For the price level to remain stable it is argued that monetary expansion
must equal the growth in output3. In plain English, monetary
policy must be manipulated in away that offsets the beneficial effects of
increased productivity.
Therefore,
as the cut in capital gains taxes stimulates investment and production
monetary policy increases the money value of the increased output. As
expenditure increases so does the increase in tax revenues. It should be
obvious that this is an argument against monetary manipulation and not cuts
in capital gains taxes. Furthermore, the British experience clearly
demonstrates that even in the absence of an ‘accommodating’

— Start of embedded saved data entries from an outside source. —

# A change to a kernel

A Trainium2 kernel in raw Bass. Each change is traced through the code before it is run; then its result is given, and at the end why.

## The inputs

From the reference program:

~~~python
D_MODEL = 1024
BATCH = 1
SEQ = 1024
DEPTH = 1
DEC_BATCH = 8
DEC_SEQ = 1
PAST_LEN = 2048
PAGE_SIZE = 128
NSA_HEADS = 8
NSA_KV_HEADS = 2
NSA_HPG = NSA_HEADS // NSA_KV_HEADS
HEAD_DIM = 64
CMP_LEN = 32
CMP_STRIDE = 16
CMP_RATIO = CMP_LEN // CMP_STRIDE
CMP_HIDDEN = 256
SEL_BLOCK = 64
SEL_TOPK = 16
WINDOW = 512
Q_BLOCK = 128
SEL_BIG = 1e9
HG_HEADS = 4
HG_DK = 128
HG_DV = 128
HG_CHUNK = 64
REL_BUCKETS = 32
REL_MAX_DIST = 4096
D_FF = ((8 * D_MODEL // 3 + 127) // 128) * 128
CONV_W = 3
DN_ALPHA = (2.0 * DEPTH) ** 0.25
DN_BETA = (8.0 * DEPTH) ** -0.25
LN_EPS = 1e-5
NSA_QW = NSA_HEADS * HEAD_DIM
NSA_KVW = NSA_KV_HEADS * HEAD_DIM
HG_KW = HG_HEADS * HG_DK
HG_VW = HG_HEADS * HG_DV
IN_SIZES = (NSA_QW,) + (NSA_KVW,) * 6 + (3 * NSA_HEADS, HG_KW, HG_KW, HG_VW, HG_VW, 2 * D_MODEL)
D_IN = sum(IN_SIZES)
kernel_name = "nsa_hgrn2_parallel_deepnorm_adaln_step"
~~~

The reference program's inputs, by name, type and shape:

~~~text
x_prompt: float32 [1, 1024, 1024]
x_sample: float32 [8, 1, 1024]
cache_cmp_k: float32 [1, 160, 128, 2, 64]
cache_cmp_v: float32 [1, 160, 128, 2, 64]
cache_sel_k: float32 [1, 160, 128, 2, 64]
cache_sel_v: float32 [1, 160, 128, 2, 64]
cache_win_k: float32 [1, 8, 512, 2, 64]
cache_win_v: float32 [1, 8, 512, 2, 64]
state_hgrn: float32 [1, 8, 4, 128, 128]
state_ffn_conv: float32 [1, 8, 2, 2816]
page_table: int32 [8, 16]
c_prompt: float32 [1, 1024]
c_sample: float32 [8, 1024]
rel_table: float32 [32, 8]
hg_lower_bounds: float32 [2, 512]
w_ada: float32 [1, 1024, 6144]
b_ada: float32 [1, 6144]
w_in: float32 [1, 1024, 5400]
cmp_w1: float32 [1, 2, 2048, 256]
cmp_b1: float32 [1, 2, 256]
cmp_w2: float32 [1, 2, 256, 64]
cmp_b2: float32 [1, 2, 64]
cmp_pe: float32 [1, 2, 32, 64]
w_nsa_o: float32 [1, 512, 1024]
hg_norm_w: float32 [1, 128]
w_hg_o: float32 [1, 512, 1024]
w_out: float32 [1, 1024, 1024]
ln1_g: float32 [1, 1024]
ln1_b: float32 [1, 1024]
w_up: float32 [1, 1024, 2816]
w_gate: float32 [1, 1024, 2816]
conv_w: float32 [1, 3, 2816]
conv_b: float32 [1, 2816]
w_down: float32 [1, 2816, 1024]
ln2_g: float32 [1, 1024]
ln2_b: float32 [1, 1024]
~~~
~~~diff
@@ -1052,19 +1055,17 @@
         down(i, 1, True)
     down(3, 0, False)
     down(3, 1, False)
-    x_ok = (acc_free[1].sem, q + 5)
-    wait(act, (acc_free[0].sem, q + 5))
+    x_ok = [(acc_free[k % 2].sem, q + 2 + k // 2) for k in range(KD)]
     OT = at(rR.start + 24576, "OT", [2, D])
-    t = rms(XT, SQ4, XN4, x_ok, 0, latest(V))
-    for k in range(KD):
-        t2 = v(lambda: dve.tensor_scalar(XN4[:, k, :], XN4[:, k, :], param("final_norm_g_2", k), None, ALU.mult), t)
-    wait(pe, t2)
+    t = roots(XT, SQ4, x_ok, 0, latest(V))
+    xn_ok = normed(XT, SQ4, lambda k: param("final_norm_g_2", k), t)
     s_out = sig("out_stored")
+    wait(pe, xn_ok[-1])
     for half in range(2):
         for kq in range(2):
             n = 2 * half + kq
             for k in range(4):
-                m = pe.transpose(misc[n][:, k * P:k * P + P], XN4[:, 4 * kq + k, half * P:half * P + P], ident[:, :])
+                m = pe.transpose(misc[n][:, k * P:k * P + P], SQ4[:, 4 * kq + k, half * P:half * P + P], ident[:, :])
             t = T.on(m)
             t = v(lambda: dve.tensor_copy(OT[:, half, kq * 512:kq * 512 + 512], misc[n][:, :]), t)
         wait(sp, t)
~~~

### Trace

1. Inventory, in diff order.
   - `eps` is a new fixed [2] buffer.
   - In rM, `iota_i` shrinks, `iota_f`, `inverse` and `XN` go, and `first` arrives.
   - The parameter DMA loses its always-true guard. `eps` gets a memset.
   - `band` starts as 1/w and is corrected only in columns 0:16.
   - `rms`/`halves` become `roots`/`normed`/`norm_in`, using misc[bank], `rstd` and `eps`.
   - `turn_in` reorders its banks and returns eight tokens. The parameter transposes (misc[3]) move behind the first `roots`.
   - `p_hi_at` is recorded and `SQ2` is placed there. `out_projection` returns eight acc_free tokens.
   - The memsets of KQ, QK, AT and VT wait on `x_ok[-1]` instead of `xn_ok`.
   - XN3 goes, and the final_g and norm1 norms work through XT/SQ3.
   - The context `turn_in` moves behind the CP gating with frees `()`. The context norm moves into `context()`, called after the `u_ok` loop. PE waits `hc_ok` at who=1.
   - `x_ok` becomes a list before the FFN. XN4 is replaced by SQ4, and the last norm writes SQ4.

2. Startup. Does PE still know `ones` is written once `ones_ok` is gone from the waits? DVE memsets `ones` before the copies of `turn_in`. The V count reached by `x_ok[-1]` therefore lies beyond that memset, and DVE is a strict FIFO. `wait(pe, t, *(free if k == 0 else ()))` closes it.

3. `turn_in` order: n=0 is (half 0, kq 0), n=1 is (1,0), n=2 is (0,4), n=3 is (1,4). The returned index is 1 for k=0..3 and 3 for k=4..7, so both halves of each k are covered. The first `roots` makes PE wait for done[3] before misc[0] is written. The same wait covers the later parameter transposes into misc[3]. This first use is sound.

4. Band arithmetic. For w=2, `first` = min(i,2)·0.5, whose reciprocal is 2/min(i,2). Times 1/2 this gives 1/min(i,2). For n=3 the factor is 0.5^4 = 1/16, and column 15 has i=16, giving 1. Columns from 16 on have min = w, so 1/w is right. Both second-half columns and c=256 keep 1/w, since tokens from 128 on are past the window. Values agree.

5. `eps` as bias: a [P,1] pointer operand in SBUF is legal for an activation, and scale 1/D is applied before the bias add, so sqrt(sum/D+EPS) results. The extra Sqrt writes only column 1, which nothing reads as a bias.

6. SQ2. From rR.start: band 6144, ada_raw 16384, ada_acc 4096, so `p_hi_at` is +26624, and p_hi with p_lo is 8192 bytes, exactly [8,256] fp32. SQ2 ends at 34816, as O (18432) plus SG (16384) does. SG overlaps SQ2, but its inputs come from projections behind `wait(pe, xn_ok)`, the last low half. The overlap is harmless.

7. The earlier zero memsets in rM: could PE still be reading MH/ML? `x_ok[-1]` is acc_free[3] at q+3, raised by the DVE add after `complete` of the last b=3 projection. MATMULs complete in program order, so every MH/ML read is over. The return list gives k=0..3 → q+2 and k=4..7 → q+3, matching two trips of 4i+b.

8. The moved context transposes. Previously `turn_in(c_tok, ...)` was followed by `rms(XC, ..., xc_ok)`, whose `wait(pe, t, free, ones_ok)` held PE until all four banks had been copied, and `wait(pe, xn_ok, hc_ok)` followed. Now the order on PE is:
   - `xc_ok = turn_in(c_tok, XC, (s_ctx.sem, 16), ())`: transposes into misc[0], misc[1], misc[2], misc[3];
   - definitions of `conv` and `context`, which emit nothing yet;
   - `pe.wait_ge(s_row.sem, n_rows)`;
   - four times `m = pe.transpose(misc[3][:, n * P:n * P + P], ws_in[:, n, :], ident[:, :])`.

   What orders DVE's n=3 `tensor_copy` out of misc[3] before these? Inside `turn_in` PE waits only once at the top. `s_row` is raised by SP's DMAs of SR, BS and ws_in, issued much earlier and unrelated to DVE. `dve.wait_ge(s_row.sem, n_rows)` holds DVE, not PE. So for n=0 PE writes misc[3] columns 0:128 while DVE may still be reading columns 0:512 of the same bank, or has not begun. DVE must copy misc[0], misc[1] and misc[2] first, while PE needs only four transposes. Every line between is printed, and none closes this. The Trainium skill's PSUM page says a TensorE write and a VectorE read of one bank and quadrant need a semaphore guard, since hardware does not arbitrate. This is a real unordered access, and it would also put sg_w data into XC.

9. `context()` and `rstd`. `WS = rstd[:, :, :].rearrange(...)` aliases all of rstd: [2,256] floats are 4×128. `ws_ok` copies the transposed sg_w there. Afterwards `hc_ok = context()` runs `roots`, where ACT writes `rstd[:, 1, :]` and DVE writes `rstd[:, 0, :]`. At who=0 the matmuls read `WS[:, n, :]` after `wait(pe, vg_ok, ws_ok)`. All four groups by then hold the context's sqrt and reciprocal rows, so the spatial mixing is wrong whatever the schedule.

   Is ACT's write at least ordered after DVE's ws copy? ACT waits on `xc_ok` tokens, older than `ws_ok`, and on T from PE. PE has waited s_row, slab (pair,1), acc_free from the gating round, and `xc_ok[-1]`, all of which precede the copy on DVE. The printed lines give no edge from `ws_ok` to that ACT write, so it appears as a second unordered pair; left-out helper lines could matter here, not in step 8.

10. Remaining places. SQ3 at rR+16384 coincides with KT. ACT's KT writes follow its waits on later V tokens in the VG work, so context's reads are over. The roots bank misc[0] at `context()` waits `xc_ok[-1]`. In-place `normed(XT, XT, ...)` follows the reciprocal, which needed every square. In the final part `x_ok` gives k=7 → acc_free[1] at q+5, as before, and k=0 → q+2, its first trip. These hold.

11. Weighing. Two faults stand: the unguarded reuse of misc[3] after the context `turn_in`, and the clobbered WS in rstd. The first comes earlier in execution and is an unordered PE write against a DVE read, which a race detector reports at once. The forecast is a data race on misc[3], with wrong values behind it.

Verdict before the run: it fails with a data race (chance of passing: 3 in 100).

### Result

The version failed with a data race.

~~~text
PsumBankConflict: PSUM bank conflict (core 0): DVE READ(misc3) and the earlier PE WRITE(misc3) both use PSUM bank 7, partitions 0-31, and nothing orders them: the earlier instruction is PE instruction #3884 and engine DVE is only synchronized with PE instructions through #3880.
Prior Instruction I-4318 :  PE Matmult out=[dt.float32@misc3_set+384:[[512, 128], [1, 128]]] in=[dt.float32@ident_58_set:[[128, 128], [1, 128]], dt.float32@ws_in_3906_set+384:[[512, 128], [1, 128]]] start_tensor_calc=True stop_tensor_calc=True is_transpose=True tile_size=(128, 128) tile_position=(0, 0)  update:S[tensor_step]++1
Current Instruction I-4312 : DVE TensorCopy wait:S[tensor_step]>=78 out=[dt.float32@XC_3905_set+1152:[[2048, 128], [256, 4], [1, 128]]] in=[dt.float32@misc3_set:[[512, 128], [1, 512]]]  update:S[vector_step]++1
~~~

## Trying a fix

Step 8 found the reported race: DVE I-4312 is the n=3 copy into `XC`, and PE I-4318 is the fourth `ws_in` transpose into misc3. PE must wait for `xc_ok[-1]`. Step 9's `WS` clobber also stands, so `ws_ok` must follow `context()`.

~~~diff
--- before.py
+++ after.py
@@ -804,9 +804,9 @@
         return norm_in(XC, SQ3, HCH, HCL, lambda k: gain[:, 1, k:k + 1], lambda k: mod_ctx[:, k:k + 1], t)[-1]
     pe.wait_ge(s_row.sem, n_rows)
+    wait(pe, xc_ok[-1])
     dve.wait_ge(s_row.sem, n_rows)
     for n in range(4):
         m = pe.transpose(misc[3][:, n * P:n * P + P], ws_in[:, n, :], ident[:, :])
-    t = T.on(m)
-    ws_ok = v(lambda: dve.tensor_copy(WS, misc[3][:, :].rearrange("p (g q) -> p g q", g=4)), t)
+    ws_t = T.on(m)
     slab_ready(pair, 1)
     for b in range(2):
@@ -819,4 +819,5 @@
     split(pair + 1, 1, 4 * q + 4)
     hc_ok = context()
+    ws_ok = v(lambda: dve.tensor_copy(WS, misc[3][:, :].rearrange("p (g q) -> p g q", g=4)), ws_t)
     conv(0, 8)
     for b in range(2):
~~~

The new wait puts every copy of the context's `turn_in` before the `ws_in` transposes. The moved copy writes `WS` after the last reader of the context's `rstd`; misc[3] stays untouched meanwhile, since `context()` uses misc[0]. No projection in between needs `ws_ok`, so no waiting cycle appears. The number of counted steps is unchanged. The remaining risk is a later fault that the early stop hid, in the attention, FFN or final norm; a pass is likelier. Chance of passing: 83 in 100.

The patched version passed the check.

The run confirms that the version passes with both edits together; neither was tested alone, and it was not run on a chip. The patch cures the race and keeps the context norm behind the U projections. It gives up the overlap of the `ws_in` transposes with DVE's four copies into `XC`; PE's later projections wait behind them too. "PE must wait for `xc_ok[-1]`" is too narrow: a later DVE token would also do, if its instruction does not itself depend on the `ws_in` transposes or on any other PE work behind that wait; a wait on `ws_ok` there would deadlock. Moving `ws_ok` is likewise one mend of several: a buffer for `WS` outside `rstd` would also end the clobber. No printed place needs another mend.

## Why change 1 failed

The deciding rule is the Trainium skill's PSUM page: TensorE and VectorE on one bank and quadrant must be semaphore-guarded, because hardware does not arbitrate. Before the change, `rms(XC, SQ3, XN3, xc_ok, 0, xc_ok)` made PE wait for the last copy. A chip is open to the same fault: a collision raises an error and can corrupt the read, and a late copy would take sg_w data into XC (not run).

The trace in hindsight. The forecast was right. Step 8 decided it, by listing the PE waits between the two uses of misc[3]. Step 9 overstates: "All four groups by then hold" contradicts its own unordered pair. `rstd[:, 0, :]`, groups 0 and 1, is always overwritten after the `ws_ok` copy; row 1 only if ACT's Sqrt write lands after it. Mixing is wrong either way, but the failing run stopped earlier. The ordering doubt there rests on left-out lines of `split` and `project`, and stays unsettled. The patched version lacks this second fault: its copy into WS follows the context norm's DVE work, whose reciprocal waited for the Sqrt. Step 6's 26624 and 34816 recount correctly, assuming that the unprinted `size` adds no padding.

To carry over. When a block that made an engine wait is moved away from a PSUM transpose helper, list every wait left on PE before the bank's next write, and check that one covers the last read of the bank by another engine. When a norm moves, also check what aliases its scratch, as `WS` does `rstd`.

monetary policy the government would still eventually raise its spending in
real terms which would compensate for any reduction in revenue due to cutting
capital gains taxes.
Note:
I need to emphasise a couple of points here. Firstly, the complexity of the
production structure is far too great for anyone to comprehend. Even in the
case of a single product there could be hundreds if not thousands of stages
of production as the following quote from Hayek explains:
What
is no less important is that, in the course of the lengthening of the
process, the stream of operations leading up to a given product will as a
rule be split up into many branches and sub-branches. And it may be that,
long before the first move is made to produce the actual material from which
the product is to be made, work is being taken in hand to provide some
auxiliary material or tool which will be needed later to convert the raw
material into the final product. At each stage of the process from the raw
material to the finished product the main stream will be joined by
tributaries which in some cases may already have run through a much longer
course than the main stream itself. But all these activities, many of which
may be carried on at the same time at different places, have to be regarded
as part of the same process, and have to be taken into account when we talk
about its length. The series of operations which are required in order to
provide the fuel or lubricant, and the tools or machines which are needed for
turning the raw material into the finished product, are just as much part of
the process of production of the good as the operations performed on the raw
material. (The Pure Theory of Capital, The University of Chicago
Press, 1975, pp. 174-175)
Secondly,
for reasons of exposition I ignored the role monetary policy can play in
shaping the capital structure. Hayek did, however, deal with this problem in
tabulated form in The “Paradox” of Saving in Profits,
Interest and Investment, Augustus M Kelley Publishers, 1975.
1.
This analysis was pioneered by William Stanley Jevons (Theory of Political
Economy, 4th edition Augustus M Kelley & Millman, Inc. 1957, pp.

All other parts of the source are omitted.